The Trippy program example uses rapidly drawn rectangles to achieve a psychedelic effect.

Figure 4.6. The Trippy program example uses rapidly drawn rectangles to achieve a psychedelic effect.

If you recall from the code, the Trippy program is smart enough to redraw the grid lines in the background if the window is minimized or resized, but it doesn’t take into account redrawing the rectangles. You can test this out by covering part of the window with another window, and then revealing the window again. The portion of rectangles not covered will be erased because of the repaint, but the part of the window that was visible will remain untouched. This redraw problem is not too difficult to fix. In fact, you solve the problem in Hour 5 when you build a slideshow program example using bitmap images.

Summary

This hour laid the groundwork for the game graphics that you develop and use throughout the remainder of the book. I know; you’re no doubt getting antsy because you’ve yet to touch on anything terribly game-specific. However, keep in mind that game programming, especially in Windows, involves a variety of different programming disciplines that must come together before a complete game can be built. Even so, hopefully you’re feeling a significant sense of accomplishment now that you know how to draw graphics with a little animated pizzazz using the GDI.

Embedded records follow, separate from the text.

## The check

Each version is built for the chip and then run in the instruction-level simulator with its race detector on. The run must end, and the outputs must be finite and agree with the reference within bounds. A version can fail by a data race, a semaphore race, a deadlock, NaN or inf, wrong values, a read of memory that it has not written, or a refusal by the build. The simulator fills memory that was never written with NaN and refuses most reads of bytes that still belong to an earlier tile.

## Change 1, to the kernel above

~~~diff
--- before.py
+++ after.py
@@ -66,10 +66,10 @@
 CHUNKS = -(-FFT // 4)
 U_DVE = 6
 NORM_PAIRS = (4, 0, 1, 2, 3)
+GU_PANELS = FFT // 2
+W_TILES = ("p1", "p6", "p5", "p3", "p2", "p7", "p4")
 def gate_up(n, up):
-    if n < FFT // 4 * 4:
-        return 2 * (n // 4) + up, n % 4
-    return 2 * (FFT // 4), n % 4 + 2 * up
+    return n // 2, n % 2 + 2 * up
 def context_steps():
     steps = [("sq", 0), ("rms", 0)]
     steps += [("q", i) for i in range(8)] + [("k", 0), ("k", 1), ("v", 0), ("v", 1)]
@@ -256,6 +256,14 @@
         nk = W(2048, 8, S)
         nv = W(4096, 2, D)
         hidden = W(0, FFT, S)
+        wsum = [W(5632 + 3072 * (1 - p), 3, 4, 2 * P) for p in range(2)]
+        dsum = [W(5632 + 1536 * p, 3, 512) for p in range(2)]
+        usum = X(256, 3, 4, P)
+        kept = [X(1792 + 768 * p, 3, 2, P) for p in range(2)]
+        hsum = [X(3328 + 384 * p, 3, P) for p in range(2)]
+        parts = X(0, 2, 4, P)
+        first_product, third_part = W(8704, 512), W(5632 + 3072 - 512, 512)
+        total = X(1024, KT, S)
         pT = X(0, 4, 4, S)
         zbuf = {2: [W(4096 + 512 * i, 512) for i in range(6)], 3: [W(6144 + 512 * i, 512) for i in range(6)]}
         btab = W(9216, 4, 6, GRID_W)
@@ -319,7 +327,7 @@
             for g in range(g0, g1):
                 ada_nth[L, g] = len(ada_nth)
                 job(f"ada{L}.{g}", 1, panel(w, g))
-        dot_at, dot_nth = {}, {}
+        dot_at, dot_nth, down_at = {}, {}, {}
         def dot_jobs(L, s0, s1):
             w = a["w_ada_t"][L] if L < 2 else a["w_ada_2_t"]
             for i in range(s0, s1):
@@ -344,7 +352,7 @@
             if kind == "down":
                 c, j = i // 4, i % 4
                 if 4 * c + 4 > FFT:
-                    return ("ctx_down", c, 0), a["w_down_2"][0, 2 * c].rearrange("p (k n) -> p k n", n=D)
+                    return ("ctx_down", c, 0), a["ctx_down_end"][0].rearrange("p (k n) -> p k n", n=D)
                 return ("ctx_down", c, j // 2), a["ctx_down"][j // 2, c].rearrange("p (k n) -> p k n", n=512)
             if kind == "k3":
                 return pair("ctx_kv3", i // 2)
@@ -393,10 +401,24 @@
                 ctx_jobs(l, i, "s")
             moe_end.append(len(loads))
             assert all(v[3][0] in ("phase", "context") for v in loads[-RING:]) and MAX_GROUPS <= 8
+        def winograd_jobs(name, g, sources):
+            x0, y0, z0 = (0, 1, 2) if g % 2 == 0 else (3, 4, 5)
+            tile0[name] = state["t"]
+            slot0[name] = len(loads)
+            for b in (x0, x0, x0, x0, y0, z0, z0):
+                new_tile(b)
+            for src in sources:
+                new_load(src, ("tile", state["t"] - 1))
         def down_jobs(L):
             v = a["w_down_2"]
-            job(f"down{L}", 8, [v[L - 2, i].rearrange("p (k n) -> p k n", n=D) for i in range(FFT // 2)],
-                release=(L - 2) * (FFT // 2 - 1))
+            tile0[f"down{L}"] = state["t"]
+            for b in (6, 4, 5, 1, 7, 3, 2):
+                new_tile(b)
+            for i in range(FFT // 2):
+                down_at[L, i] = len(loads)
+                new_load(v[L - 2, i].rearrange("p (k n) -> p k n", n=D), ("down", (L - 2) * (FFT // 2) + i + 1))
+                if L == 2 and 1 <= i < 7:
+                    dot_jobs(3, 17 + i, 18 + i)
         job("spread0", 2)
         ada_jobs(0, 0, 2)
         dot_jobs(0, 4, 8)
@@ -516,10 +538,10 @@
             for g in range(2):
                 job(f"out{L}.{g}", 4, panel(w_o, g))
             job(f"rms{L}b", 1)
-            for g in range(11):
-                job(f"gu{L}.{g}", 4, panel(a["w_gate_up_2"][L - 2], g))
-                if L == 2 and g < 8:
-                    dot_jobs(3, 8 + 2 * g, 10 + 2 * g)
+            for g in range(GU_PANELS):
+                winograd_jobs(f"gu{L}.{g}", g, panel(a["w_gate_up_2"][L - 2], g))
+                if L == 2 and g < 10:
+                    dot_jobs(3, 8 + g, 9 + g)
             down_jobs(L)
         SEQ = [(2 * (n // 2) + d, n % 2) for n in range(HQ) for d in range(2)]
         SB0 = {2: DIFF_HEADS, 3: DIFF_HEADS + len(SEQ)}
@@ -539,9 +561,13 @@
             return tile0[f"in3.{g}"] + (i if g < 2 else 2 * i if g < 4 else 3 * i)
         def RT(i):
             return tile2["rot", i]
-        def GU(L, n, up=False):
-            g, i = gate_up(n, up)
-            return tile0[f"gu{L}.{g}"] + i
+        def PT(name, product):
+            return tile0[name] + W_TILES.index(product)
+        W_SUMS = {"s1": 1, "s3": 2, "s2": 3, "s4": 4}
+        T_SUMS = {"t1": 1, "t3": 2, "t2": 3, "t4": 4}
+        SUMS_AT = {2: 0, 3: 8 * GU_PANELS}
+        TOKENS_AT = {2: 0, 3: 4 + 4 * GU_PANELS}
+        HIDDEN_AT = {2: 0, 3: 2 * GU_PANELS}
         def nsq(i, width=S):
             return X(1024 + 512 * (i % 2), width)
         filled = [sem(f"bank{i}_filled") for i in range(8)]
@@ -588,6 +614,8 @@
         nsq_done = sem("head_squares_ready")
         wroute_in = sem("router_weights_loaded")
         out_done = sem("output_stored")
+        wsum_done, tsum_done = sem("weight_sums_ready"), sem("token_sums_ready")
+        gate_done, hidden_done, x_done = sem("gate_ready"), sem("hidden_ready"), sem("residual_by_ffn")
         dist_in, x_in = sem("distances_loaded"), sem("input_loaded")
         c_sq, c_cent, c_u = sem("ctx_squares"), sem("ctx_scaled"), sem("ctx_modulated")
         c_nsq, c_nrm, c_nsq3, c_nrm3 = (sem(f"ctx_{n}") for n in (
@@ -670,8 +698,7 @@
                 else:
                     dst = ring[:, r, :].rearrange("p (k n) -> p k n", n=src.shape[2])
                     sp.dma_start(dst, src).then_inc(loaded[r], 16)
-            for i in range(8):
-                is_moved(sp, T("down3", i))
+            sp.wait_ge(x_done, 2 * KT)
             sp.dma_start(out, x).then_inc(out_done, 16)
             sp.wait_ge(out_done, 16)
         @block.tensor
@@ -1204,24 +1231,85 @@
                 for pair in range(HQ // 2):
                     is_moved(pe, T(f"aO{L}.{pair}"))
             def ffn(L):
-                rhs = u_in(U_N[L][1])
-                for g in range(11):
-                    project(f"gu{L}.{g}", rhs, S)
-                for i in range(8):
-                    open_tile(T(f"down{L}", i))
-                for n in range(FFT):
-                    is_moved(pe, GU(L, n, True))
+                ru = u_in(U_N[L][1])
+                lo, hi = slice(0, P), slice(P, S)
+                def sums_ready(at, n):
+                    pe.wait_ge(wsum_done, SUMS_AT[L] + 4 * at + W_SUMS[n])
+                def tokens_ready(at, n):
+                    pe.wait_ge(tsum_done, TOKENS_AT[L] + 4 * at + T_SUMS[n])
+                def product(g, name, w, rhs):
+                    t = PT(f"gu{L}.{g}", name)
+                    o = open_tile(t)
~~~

Hour 5 continues along in the exploration of GDI graphics programming by uncovering the most important game development concept: graphical images. You find out about bitmap images, how they work, and how to load and display them in a Windows program. You also put your image handling skills to work by creating a slideshow that you can use to display storyboards for your games, or maybe just pictures from your last vacation.

Q&A

Q1:

Why are color components specified in the range 0 to 255?

A1:

This has to do with the fact that Windows assumes that you are okay with using 8 bits to represent each color component. Allowing 8 bits for each component results in 256 possible shades of that component (0–255). 8 bits was chosen because 24-bit color is largely considered enough to display extremely high-quality color in graphical images. By combining three 8-bit color components, you arrive at 24-bit graphics. Of course, you might be familiar with the fact that many computers now take advantage of 32-bit color. 32-bit color adds an extra 8-bit channel to a standard 24-bit color to represent the transparency of the resulting pixel. In other words, a 32-bit color consists of three 8-bit color components, as well as an 8-bit value that indicates how transparent (or opaque) the image pixel is.

Q2:

Why is it necessary to delete graphics objects after creating them when drawing graphics?

A2:

Deleting graphics objects is very important because Windows doesn’t inherently know when you are finished using them, and therefore they have a tendency to sit around wasting memory. In fact, undeleted graphics objects represent one of the common memory leaks in Windows programs, which are objects created by a program that are no longer used but still take up memory. Memory leaks are a very bad thing, and should be avoided at all costs. If you stay disciplined about cleaning up after yourself, you shouldn’t have too much trouble with graphics objects being inadvertently left in memory.

Workshop

The Workshop is designed to help you anticipate possible questions, review what you’ve learned, and begin learning how to put your knowledge into practice. The answers to the quiz can be found in Appendix A, “Quiz Answers.”

Quiz

1:

How is the Windows graphics coordinate system laid out?

2:

What three colors form the components of a color in Windows?

3:

If you use the GetDC() function to obtain a device context for drawing graphics, what function must you call to release the device context?

4:

When you use the TextOut() function to draw text, what is the drawing position based on?

Exercises

  1. Create a pen in a color of your choosing, and then use it in the GamePaint() function of the Trippy program to draw grid lines in that color.

  2. Modify the random color values used for the brush in the GameCycle() method of the Trippy program to see how different combinations work. For example, change the red component so that it is fixed at either 0 or 255, and then shorten the range of the green or blue component.